Over several decades, the annual pantomime production at York Theatre Royal has built up a formidable reputation for delivering the best in expertly-staged traditional family fun. For many punters, it’s become part of their festive routine.
Speaking to Northern Soul during a break in rehearsals, York panto regular David Leonard says: “When you step out on that stage, you see quite a lot of familiar faces in the audience. They book the same seats every year. Quite a lot of them they came when they were children, and now they bring their own children, which is a frightening thought. People come from all over the country to see it, and even from abroad.”
It’s not only the audience that’s full of families: the cast and the creative team are rather like a family, too. Head honcho Berwick Kaler, who plays the dame, has been in situ for nearly 40 years, and now writes and co-directs each show. His sidekick Martin Barrass has been the stooge every year since 1984; Suzy Cooper joined the team as principal boy ten years later.
Back in 2012, though, there were ructions. Leonard, who’d been playing the villain for nearly 30 years since signing up alongside Barras, was absent from the cast of Robin Hood and His Merry Mam. Instead, he took on a high-profile West End role, as the dastardly Miss Trunchbull in the Matilda musical. He was missing from 2013’s Aladdin and the Twankeys, too, due to an engagement as Billy Flynn in Chicago at the Leicester Curve. This news caused many ardent fans to post furious messages on the York Theatre Royal website, asking why Leonard wasn’t present yet again and insisting that it wouldn’t be the same without him. Dark rumours pointed to a falling out between Leonard and Kaler.
This year, though, amid great fanfare, Leonard is back at York Theatre Royal with Kaler, Barrass and Cooper for a new pantomime, Old Mother Goose. And he’s adamant that the supposed falling out with dame Kaler wasn’t behind his absences.
“Everybody keeps saying that all the time, but no, it was nothing to do with that whatsoever. I mean, when I got the part in Matilda, Berwick was absolutely thrilled. Every year, if you feel very passionate about what you’re doing, you have disagreements and arguments, but nothing of the scale that seems to have been bandied around.”
In fact, he’s rather gleeful about the idea of making a joke out of it within the show: after all, the villain’s not exactly meant to get on with the dame, is he? “Yeah, we’ll probably work it in somewhere like that. No, there’s far too much water under the bridge and we’ve known each other for too long. We’re very, very close friends, all of us. We’ve known each other since we were young – in our twenties – and now here we are nearly collecting our pension and bus passes.”
Now back in harness after his two year break, Leonard found that his panto muscles needed some toning up. “I’ve got to try and get back into the knack of doing it. I’m a bit out of practice. Because I’d forgotten – two and a half weeks to put a huge musical comedy on to that stage is quite intense.
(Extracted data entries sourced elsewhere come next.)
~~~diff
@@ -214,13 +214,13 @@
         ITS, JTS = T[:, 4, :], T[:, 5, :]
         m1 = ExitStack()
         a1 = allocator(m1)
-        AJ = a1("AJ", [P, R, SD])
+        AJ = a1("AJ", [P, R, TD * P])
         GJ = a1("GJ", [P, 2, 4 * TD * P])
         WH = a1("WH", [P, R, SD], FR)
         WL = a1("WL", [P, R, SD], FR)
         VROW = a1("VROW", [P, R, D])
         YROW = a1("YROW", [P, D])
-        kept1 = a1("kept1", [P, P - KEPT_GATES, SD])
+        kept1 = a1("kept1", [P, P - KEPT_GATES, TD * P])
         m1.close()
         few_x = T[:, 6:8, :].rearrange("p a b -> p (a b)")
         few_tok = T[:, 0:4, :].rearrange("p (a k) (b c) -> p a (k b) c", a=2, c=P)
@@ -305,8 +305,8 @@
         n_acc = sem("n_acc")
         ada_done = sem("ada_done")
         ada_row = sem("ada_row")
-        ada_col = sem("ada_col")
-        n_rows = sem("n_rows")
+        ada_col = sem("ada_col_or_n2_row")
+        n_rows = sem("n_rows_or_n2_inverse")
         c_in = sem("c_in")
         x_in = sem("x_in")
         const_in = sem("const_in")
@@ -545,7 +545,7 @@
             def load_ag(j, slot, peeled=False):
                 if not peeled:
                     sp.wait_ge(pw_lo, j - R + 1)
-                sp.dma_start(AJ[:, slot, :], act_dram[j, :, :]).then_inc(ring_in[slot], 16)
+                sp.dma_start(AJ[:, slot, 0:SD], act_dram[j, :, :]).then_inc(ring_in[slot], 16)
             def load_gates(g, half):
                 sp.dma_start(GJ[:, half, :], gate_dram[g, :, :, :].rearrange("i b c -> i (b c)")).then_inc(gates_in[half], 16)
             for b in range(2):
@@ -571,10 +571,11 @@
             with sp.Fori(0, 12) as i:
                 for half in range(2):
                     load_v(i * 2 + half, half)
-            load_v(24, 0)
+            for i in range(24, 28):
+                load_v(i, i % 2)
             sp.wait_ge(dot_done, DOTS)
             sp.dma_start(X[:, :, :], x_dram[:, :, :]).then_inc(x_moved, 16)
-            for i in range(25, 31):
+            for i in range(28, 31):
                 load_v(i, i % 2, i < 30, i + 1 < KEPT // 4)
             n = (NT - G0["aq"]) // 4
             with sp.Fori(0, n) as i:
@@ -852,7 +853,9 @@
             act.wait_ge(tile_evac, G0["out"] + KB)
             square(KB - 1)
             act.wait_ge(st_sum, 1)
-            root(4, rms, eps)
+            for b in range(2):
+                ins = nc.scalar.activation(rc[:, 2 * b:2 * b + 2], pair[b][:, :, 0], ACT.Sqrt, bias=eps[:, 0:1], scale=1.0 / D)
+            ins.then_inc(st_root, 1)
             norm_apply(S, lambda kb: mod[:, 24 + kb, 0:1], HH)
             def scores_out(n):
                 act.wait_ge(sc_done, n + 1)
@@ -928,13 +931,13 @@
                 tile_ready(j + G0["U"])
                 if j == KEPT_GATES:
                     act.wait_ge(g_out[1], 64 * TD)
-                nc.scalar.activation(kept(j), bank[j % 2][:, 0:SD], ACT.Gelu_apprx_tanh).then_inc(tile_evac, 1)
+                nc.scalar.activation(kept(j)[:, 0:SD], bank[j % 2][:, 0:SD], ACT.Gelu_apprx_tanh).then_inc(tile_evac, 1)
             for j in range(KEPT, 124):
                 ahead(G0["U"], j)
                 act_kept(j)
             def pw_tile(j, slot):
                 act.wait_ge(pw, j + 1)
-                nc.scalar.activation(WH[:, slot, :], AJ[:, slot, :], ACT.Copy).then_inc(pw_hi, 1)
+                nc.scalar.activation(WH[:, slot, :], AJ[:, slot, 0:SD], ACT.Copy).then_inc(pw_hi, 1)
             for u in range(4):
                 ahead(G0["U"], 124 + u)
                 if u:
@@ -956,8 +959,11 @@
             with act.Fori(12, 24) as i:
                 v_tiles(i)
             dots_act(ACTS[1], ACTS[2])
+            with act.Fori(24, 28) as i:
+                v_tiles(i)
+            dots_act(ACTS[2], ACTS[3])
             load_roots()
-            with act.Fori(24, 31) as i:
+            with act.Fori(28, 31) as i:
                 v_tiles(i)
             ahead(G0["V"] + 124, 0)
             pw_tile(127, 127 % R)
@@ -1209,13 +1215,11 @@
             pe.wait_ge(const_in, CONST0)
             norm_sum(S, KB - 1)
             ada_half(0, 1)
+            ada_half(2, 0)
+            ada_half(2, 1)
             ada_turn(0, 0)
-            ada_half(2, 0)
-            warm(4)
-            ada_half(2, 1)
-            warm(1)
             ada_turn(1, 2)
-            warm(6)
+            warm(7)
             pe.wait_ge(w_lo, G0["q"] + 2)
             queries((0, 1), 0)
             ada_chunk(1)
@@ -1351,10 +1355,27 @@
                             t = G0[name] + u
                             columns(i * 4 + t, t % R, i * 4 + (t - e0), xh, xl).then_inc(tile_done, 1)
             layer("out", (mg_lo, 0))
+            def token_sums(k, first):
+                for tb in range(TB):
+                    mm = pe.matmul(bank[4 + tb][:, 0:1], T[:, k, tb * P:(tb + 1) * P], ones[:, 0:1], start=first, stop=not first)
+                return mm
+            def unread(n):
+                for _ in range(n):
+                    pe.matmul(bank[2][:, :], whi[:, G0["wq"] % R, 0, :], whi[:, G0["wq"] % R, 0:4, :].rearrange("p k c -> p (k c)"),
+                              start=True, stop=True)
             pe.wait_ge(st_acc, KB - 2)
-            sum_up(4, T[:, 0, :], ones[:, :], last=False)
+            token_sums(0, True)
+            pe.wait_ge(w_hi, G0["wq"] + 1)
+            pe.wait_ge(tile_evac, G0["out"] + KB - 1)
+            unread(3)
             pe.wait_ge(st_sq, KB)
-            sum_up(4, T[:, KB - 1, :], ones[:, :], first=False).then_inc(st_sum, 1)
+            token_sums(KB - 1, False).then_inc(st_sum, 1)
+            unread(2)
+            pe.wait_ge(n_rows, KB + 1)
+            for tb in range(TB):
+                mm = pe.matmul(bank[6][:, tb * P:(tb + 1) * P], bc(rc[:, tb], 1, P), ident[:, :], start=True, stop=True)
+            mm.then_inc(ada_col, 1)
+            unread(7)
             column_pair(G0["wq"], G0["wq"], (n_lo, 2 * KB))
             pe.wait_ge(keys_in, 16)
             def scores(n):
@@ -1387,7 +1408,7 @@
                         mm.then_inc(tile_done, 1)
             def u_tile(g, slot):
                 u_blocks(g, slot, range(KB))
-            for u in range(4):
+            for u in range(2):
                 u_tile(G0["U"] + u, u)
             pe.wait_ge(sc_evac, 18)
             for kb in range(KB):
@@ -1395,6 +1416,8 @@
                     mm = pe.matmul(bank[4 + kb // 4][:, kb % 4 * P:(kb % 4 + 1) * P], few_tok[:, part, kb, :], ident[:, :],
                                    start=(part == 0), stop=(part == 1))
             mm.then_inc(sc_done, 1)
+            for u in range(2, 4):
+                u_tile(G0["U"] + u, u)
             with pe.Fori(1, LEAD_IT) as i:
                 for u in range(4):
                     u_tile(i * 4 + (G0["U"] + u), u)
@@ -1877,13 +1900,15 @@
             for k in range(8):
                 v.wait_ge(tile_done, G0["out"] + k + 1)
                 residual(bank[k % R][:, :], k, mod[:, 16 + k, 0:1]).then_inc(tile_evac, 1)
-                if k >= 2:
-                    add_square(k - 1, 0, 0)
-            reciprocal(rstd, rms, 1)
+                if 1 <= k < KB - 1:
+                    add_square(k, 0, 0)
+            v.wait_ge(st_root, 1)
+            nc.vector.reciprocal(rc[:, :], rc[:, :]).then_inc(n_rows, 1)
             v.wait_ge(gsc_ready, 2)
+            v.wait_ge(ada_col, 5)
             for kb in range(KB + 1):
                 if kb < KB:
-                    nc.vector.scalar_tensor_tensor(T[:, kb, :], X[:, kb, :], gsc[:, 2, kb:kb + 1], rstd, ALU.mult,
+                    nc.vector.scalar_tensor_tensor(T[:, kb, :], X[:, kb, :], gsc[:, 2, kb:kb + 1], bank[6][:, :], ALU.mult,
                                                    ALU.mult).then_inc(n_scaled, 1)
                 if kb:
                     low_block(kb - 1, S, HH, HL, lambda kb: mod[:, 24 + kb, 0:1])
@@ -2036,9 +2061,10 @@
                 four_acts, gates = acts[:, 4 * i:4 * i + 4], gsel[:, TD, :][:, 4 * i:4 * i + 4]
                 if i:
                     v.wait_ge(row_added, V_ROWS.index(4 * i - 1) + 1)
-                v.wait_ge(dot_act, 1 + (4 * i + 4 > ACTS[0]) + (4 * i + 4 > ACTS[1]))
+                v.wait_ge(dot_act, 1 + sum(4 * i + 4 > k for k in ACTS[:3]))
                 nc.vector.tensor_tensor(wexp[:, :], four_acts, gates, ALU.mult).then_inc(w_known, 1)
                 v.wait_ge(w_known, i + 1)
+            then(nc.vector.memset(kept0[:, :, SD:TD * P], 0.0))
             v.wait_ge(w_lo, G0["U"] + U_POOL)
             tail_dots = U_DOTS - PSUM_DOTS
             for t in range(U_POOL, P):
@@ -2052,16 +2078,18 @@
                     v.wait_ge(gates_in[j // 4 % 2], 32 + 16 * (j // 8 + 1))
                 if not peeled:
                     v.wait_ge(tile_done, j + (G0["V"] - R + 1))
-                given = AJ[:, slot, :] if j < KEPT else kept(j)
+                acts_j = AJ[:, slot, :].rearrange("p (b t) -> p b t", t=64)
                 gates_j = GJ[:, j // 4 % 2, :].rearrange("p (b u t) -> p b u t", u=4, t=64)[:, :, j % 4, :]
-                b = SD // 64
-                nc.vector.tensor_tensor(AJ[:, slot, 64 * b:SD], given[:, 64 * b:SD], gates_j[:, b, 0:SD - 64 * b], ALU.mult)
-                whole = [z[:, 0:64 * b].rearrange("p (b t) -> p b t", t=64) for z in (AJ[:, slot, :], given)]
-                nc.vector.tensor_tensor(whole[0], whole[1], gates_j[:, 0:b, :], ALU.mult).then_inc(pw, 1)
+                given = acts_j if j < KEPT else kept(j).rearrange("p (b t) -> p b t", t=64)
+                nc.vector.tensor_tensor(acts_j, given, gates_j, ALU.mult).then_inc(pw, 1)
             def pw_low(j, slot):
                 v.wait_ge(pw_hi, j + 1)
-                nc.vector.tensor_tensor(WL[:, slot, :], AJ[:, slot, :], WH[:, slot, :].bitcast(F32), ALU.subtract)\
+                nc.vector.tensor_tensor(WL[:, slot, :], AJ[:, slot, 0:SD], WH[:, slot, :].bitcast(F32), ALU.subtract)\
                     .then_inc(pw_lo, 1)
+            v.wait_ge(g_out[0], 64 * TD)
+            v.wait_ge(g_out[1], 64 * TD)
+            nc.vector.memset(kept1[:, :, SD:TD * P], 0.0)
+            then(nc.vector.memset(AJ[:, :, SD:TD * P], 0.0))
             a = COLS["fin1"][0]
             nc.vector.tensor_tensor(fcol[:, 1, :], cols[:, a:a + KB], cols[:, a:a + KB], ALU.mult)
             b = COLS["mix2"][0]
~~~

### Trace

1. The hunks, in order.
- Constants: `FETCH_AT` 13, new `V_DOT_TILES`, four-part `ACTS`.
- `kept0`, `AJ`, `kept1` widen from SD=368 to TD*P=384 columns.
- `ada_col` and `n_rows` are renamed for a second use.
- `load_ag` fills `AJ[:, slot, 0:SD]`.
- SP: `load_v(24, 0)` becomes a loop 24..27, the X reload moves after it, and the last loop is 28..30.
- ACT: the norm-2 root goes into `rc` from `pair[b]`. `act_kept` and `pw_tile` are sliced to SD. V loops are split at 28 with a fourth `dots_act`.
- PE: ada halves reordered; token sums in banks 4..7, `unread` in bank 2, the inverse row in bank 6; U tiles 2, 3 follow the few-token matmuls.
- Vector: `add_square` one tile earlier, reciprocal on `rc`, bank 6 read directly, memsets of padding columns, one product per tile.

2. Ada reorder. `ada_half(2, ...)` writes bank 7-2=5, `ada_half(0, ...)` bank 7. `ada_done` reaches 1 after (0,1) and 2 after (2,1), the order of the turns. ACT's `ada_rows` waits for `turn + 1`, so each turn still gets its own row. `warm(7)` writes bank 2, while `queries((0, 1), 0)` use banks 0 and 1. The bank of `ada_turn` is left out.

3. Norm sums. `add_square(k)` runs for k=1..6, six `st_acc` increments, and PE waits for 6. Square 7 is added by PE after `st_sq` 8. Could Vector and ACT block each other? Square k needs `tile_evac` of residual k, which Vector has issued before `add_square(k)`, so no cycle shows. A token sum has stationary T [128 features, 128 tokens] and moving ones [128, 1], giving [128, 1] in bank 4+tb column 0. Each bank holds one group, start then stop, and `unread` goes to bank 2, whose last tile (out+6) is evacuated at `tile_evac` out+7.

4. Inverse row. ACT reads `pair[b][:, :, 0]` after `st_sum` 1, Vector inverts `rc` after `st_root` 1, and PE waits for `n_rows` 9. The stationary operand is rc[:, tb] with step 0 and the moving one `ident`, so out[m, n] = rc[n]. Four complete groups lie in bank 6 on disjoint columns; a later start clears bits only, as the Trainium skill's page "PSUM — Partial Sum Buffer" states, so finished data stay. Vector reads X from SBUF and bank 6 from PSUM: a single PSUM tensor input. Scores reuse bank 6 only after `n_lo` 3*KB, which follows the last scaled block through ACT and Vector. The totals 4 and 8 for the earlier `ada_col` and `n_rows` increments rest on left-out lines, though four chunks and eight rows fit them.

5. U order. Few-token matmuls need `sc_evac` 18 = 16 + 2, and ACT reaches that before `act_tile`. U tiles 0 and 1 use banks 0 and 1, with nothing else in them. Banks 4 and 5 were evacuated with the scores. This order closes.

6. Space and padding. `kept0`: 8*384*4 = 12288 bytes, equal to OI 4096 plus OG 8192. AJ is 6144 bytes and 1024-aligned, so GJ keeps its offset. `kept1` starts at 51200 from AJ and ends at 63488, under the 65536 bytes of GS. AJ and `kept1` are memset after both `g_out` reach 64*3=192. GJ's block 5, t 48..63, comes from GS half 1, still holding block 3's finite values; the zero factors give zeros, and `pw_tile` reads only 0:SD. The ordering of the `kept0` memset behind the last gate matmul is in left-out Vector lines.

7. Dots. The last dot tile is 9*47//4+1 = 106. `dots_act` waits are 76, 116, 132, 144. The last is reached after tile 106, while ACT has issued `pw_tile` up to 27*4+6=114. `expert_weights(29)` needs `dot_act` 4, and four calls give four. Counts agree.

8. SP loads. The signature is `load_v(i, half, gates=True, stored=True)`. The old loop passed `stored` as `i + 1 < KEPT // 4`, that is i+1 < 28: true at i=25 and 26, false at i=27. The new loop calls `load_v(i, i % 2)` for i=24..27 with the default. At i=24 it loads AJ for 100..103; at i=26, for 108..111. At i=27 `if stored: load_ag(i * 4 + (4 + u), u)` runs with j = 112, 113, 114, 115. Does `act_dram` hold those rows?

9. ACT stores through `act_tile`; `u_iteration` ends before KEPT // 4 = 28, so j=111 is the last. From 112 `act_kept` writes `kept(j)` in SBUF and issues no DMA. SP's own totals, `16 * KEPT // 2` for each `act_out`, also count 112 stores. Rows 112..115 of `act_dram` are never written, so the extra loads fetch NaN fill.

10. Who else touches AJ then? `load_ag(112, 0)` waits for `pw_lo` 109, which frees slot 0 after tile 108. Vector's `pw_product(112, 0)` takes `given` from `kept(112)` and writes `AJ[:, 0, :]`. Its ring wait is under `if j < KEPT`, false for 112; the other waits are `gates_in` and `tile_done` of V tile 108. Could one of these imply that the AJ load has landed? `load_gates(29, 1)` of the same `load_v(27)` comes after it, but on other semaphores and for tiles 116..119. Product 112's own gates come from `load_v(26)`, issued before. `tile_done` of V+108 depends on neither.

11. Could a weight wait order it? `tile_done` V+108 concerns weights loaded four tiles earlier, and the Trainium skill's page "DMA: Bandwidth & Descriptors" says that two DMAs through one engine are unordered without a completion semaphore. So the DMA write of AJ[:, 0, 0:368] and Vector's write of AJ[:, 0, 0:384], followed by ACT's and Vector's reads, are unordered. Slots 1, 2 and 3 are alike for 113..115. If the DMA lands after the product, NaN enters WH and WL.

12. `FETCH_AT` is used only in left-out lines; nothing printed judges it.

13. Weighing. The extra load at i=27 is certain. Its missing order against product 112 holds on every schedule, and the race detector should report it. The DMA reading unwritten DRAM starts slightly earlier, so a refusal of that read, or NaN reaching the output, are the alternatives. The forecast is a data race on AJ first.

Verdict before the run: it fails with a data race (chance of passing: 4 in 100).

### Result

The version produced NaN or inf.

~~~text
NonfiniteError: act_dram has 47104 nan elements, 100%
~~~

You’ve got a lot to learn: dance moves, script and what have you, and it takes quite a bit to get it going. So that’s sort of taken me by surprise again. And I’ve got to learn my lines, too. I don’t know them yet, and the dictator Kaler is on the war path…”
Leonard seems happy to confess that he’d really missed the York experience. “Ooh, absolutely. Yeah, absolutely, of course I missed it. I kept thinking about it all the time, really. I kept in touch with people up here, and during the pantomime we’d message each other constantly. On the opening night I kept thinking, ‘Oh, I’d be getting into my costume now’.”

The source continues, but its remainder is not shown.